И широким жестом размотал катушку с лентой, предоставляя товарищу самому определить необходимое для спокойной поездки количество билетов. Бумажные полосы взвились в воздух и затрепетали на ветру, билетер глумливо ухмыльнулся одними уголками губ. Зашипев нечто невразумительное, въедливый пассажир оторвал себе свой билетик и столкнулся с еще одной проблемой: всем было феерически плевать на то, у кого какое место. Народ рассаживался как Бог на душу положит — и был вполне доволен сложившейся практикой.

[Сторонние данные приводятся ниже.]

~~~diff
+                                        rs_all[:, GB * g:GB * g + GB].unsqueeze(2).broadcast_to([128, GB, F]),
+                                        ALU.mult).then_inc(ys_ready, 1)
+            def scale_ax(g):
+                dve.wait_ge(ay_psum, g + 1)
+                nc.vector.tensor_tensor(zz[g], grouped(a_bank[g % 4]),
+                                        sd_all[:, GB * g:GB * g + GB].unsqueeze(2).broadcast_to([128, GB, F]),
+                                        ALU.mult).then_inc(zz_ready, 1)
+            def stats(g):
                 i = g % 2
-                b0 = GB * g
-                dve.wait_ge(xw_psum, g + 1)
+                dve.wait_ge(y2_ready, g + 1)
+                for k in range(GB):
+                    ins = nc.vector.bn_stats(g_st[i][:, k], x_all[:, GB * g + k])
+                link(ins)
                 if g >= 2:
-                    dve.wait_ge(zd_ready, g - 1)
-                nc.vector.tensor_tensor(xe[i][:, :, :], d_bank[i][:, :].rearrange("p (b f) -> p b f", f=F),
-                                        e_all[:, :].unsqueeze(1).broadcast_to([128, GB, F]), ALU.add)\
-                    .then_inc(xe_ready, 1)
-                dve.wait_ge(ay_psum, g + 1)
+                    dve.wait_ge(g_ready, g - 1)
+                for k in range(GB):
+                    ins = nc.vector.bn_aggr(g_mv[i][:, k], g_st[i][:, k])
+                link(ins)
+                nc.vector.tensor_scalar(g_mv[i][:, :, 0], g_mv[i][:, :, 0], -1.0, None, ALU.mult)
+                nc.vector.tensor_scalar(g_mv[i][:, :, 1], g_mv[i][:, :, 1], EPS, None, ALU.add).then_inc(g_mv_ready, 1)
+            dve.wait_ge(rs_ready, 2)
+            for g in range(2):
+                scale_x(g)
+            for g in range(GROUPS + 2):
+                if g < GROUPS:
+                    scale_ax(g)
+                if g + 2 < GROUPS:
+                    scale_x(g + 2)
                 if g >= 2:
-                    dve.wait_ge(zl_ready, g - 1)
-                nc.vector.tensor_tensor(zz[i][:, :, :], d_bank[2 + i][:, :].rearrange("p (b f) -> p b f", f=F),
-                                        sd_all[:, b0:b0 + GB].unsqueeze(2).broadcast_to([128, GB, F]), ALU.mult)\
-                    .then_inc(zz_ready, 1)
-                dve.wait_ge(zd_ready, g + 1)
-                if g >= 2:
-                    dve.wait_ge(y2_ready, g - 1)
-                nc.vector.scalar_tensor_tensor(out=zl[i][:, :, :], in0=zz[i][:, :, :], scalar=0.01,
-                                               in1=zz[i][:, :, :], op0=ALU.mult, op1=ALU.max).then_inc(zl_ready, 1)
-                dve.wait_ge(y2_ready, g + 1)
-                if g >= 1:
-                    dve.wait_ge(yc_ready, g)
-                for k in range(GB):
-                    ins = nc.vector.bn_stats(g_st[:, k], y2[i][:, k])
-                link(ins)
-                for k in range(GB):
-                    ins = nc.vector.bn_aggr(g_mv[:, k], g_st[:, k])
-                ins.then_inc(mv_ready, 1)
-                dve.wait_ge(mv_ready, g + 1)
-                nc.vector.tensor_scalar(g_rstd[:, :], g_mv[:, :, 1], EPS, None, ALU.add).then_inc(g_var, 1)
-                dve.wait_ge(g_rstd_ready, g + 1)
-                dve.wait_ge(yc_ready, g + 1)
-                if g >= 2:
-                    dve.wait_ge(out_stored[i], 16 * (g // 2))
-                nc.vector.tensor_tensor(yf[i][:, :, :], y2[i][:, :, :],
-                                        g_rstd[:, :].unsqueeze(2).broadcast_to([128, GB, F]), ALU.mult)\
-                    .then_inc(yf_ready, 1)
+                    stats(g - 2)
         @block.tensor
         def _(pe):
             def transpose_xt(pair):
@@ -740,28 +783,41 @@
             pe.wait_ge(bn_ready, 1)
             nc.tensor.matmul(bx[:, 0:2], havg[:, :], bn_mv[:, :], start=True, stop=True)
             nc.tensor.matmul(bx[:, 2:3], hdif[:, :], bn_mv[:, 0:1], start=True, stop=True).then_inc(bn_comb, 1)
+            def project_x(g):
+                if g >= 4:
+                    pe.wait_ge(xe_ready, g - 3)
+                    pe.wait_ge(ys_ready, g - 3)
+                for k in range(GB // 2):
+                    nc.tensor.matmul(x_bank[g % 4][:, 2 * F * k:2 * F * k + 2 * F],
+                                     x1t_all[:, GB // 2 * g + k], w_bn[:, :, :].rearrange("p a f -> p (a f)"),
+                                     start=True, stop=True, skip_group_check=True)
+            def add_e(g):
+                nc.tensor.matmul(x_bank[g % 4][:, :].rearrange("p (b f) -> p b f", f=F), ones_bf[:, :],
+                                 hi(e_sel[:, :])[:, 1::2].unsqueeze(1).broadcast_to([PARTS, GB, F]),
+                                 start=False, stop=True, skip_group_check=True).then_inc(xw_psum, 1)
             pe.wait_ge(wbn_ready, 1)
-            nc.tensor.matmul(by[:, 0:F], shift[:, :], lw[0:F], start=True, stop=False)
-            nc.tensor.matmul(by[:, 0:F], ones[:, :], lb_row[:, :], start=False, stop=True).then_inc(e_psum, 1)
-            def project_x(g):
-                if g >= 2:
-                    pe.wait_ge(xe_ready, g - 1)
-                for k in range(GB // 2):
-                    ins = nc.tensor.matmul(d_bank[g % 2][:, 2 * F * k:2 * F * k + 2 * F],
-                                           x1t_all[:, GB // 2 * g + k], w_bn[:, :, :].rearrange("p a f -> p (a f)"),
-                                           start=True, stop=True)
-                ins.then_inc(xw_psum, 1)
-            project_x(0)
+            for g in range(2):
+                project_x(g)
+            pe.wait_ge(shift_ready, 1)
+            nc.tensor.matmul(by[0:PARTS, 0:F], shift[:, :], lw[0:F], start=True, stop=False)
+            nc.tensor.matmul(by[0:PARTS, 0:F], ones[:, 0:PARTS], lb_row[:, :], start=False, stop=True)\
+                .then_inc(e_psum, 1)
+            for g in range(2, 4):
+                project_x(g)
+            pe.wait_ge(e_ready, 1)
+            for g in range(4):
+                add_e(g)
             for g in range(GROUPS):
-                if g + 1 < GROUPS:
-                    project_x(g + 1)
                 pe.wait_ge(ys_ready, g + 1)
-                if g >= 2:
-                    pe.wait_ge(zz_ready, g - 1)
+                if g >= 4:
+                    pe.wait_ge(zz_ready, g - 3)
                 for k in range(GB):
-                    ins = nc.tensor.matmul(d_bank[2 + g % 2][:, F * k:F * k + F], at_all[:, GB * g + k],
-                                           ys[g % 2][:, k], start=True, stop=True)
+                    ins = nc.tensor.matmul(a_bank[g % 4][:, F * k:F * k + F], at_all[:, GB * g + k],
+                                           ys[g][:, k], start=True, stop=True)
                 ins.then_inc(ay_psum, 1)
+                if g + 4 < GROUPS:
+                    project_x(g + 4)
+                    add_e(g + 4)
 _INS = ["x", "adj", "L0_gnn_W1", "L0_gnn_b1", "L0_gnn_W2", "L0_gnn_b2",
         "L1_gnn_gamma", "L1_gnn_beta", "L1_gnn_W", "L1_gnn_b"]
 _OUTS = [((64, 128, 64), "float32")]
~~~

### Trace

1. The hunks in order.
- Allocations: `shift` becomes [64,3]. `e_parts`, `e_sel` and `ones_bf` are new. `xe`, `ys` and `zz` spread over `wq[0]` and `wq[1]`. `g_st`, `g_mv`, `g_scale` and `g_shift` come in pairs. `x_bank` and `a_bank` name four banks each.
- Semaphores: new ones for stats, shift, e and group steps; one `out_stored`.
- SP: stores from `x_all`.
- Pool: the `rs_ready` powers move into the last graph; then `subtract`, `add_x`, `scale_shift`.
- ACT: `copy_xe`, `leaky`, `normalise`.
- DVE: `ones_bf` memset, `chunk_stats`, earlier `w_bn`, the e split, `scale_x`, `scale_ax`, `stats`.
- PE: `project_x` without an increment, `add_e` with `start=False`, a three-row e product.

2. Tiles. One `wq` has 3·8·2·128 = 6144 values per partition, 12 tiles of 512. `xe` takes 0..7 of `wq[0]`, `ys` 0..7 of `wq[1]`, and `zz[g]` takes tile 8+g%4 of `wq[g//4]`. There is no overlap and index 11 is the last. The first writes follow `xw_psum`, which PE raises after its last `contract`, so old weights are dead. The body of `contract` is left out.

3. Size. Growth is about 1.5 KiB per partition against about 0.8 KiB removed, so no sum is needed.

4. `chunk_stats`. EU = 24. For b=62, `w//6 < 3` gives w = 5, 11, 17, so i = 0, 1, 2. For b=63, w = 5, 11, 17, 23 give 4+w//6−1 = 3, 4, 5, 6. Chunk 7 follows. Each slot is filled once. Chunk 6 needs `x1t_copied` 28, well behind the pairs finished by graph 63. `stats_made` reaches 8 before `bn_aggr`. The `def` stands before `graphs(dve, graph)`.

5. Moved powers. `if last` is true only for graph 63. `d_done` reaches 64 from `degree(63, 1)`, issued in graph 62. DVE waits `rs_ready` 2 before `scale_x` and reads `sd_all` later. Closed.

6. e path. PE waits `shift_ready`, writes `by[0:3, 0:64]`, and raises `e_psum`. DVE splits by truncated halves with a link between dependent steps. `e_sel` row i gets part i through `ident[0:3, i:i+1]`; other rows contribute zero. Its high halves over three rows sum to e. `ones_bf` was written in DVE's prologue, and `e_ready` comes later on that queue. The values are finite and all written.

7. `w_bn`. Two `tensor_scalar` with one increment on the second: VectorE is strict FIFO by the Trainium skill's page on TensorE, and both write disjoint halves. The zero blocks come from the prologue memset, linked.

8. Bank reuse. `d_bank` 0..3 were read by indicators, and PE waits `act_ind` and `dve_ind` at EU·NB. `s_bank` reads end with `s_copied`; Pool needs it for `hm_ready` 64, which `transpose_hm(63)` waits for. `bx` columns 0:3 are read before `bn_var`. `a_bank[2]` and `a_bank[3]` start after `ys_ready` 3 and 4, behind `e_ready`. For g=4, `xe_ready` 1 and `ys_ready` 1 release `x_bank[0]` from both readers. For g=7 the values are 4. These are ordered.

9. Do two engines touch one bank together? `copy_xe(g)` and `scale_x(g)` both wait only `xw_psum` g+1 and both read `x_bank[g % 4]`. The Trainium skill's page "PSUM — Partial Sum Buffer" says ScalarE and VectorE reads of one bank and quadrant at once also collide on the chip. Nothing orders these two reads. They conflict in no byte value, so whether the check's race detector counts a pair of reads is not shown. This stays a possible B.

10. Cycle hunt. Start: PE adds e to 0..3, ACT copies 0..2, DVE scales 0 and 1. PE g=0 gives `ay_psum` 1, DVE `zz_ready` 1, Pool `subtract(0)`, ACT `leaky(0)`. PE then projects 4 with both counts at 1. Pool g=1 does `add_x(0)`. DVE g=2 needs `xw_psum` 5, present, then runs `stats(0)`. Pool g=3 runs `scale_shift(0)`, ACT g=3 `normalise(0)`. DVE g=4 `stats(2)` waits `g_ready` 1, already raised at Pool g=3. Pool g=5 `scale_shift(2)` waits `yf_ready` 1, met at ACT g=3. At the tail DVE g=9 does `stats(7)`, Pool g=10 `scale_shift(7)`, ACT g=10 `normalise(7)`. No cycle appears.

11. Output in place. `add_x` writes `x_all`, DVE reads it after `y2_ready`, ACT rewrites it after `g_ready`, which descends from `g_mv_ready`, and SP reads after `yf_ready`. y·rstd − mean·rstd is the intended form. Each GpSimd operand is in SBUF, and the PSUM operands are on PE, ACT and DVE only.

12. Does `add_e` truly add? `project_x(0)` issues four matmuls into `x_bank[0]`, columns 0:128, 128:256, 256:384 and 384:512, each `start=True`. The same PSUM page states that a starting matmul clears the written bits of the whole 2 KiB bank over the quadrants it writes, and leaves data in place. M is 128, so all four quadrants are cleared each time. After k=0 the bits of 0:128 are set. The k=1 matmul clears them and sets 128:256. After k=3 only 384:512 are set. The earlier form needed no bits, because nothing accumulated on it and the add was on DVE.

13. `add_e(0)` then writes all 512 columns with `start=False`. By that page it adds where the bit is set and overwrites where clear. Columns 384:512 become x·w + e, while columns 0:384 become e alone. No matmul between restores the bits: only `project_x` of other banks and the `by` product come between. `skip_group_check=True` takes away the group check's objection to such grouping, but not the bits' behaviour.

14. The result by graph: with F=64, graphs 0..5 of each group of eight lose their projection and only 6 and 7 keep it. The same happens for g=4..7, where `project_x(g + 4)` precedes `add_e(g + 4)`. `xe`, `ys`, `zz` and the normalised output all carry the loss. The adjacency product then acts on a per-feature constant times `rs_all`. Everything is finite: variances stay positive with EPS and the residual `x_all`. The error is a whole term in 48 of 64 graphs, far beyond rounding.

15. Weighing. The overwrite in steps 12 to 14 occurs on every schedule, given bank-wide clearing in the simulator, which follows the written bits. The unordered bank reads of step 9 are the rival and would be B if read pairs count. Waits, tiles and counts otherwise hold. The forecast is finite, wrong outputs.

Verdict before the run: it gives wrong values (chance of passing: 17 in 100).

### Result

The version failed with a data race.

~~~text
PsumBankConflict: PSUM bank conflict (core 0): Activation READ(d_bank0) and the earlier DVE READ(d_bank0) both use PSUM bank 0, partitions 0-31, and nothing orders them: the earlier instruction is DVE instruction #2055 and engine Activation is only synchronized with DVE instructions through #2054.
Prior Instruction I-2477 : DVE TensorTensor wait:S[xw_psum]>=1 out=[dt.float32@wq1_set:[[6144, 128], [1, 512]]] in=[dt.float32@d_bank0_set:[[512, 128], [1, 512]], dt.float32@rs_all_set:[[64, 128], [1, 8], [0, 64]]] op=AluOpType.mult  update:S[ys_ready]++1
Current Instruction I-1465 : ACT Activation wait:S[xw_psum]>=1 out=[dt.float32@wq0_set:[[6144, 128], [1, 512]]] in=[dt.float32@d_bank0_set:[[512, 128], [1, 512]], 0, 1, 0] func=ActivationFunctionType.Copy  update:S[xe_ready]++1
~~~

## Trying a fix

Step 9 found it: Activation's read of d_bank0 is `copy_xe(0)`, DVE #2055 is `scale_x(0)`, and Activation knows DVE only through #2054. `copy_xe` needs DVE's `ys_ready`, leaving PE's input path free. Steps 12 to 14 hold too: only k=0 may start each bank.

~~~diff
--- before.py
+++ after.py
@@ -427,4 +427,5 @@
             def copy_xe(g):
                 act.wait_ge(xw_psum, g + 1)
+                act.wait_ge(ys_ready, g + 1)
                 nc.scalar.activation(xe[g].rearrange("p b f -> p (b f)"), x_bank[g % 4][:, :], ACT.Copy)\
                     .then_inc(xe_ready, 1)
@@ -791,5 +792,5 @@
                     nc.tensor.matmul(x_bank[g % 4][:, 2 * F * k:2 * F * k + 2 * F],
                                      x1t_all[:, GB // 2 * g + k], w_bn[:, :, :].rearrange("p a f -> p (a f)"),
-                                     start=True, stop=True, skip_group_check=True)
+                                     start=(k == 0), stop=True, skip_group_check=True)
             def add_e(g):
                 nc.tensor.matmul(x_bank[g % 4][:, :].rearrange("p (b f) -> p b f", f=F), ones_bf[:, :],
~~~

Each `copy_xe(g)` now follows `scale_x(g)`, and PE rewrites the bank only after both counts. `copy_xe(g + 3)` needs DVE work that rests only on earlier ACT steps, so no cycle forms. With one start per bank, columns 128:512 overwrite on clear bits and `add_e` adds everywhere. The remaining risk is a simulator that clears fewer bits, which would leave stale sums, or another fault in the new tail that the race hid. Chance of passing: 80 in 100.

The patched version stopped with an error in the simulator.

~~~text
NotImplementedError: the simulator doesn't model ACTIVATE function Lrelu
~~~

Завидев детей, кавказский билетер разулыбался, дал каждой из них по капельку недозрелой мандаринке, а Тасе протянул два бумажных пакетика:

— Вы первый раз в Апсару едете? Очень хорошо, мо-лод-цы! Там у нас — рай! Но пакетики возьмите, детям… — всё-таки он был апсарец. — Так, вот эти передние места освободите, пускай дети сядут!

Апсарцы говорят почти без акцента. Зато — с интонацией. То есть на самом деле монолог был примерно в таком ключе: «там — у нас — Р-Р-Р-РАЙ!»

Ну и реакция на детей его выдала. Коренные жители этой маленькой и гордой республики очень позитивно воспринимали маленьких детей. Своих, чужих, чернявых, белявых — неважно. Угостить мандаринкой, подсадить в автобусе, просто — сделать комплимент в стиле «ай, молодец» — это было вполне в их стиле. А еще они пили не пьянея, жить не могли без специй и кукурузной мамалыги-абысты, и наотрез отказывались считать свою Родину автономной, вопреки всему продолжая намекать на особый, «договорной» статус Советской Социалистической Республики Апсара аж с 1921 года — и имели на это массу резонов.

Интересный народ, в общем. Колоритный. Для Таси все эти заходы были в новинку, для меня — дело довольно привычное.

— Итабуп идудзен, — сказал я, и пакетики взял, на всякий случай.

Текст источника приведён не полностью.